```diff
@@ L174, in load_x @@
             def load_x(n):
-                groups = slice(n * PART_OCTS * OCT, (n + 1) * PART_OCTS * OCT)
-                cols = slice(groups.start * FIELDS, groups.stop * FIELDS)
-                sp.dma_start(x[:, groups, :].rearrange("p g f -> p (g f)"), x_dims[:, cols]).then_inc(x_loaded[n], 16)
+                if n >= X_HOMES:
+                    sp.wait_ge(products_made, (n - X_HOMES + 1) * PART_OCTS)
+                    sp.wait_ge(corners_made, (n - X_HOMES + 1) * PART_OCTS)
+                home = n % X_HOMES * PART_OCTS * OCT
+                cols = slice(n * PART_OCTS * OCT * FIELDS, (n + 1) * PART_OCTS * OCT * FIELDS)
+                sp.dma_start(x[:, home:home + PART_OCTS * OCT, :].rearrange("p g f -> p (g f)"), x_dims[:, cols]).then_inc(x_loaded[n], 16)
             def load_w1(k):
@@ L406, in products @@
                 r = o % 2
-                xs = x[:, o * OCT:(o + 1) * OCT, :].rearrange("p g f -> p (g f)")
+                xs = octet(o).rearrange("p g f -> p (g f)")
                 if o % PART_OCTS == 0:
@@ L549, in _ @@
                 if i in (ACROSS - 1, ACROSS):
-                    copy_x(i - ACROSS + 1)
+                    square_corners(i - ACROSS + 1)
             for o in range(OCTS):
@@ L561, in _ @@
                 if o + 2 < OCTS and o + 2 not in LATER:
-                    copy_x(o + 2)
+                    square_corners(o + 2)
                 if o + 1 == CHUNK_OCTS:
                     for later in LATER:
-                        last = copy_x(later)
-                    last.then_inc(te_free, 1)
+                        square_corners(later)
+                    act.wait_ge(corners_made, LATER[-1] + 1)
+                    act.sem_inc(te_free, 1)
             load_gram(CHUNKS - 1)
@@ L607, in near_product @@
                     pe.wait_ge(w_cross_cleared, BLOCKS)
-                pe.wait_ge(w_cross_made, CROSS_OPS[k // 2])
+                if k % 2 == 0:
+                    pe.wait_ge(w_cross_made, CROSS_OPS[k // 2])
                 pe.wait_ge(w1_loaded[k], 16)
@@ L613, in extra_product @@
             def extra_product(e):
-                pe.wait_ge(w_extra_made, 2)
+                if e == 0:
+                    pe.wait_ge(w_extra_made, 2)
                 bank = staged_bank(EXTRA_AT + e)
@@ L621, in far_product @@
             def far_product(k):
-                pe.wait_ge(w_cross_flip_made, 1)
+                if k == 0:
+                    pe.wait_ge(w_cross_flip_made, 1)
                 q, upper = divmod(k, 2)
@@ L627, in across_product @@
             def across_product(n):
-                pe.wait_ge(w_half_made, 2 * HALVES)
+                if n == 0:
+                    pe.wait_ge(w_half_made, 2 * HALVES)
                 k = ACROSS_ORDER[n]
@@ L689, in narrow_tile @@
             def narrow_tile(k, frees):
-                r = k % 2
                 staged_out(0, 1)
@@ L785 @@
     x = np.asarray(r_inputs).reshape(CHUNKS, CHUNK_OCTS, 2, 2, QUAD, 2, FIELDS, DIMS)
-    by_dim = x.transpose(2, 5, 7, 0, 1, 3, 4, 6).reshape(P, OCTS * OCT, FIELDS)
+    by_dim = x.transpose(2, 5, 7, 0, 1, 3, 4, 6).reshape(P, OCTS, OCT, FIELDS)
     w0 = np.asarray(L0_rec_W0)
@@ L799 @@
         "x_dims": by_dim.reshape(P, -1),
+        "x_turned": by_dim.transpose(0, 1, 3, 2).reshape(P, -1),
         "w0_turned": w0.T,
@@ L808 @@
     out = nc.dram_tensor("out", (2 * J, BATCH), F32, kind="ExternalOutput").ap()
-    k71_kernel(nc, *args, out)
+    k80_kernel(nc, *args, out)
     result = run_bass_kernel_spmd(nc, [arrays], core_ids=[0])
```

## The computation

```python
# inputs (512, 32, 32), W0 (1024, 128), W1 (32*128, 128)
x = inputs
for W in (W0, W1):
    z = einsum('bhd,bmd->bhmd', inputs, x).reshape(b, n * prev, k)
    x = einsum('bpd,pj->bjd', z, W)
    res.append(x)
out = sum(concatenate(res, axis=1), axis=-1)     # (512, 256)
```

Problem to work on:
Without any change, reproduce the listing above in full.

Answer to this problem:
```diff
@@ L174, in load_x @@
             def load_x(n):
-                groups = slice(n * PART_OCTS * OCT, (n + 1) * PART_OCTS * OCT)
-                cols = slice(groups.start * FIELDS, groups.stop * FIELDS)
-                sp.dma_start(x[:, groups, :].rearrange("p g f -> p (g f)"), x_dims[:, cols]).then_inc(x_loaded[n], 16)
+                if n >= X_HOMES:
+                    sp.wait_ge(products_made, (n - X_HOMES + 1) * PART_OCTS)
+                    sp.wait_ge(corners_made, (n - X_HOMES + 1) * PART_OCTS)
+                home = n % X_HOMES * PART_OCTS * OCT
+                cols = slice(n * PART_OCTS * OCT * FIELDS, (n + 1) * PART_OCTS * OCT * FIELDS)
+                sp.dma_start(x[:, home:home + PART_OCTS * OCT, :].rearrange("p g f -> p (g f)"), x_dims[:, cols]).then_inc(x_loaded[n], 16)
             def load_w1(k):
@@ L406, in products @@
                 r = o % 2
-                xs = x[:, o * OCT:(o + 1) * OCT, :].rearrange("p g f -> p (g f)")
+                xs = octet(o).rearrange("p g f -> p (g f)")
                 if o % PART_OCTS == 0:
@@ L549, in _ @@
                 if i in (ACROSS - 1, ACROSS):
-                    copy_x(i - ACROSS + 1)
+                    square_corners(i - ACROSS + 1)
             for o in range(OCTS):
@@ L561, in _ @@
                 if o + 2 < OCTS and o + 2 not in LATER:
-                    copy_x(o + 2)
+                    square_corners(o + 2)
                 if o + 1 == CHUNK_OCTS:
                     for later in LATER:
-                        last = copy_x(later)
-                    last.then_inc(te_free, 1)
+                        square_corners(later)
+                    act.wait_ge(corners_made, LATER[-1] + 1)
+                    act.sem_inc(te_free, 1)
             load_gram(CHUNKS - 1)
@@ L607, in near_product @@
                     pe.wait_ge(w_cross_cleared, BLOCKS)
-                pe.wait_ge(w_cross_made, CROSS_OPS[k // 2])
+                if k % 2 == 0:
+                    pe.wait_ge(w_cross_made, CROSS_OPS[k // 2])
                 pe.wait_ge(w1_loaded[k], 16)
@@ L613, in extra_product @@
             def extra_product(e):
-                pe.wait_ge(w_extra_made, 2)
+                if e == 0:
+                    pe.wait_ge(w_extra_made, 2)
                 bank = staged_bank(EXTRA_AT + e)
@@ L621, in far_product @@
             def far_product(k):
-                pe.wait_ge(w_cross_flip_made, 1)
+                if k == 0:
+                    pe.wait_ge(w_cross_flip_made, 1)
                 q, upper = divmod(k, 2)
@@ L627, in across_product @@
             def across_product(n):
-                pe.wait_ge(w_half_made, 2 * HALVES)
+                if n == 0:
+                    pe.wait_ge(w_half_made, 2 * HALVES)
                 k = ACROSS_ORDER[n]
@@ L689, in narrow_tile @@
             def narrow_tile(k, frees):
-                r = k % 2
                 staged_out(0, 1)
@@ L785 @@
     x = np.asarray(r_inputs).reshape(CHUNKS, CHUNK_OCTS, 2, 2, QUAD, 2, FIELDS, DIMS)
-    by_dim = x.transpose(2, 5, 7, 0, 1, 3, 4, 6).reshape(P, OCTS * OCT, FIELDS)
+    by_dim = x.transpose(2, 5, 7, 0, 1, 3, 4, 6).reshape(P, OCTS, OCT, FIELDS)
     w0 = np.asarray(L0_rec_W0)
@@ L799 @@
         "x_dims": by_dim.reshape(P, -1),
+        "x_turned": by_dim.transpose(0, 1, 3, 2).reshape(P, -1),
         "w0_turned": w0.T,
@@ L808 @@
     out = nc.dram_tensor("out", (2 * J, BATCH), F32, kind="ExternalOutput").ap()
-    k71_kernel(nc, *args, out)
+    k80_kernel(nc, *args, out)
     result = run_bass_kernel_spmd(nc, [arrays], core_ids=[0])
```

## The computation

```python
# inputs (512, 32, 32), W0 (1024, 128), W1 (32*128, 128)
x = inputs
for W in (W0, W1):
    z = einsum('bhd,bmd->bhmd', inputs, x).reshape(b, n * prev, k)
    x = einsum('bpd,pj->bjd', z, W)
    res.append(x)
out = sum(concatenate(res, axis=1), axis=-1)     # (512, 256)
```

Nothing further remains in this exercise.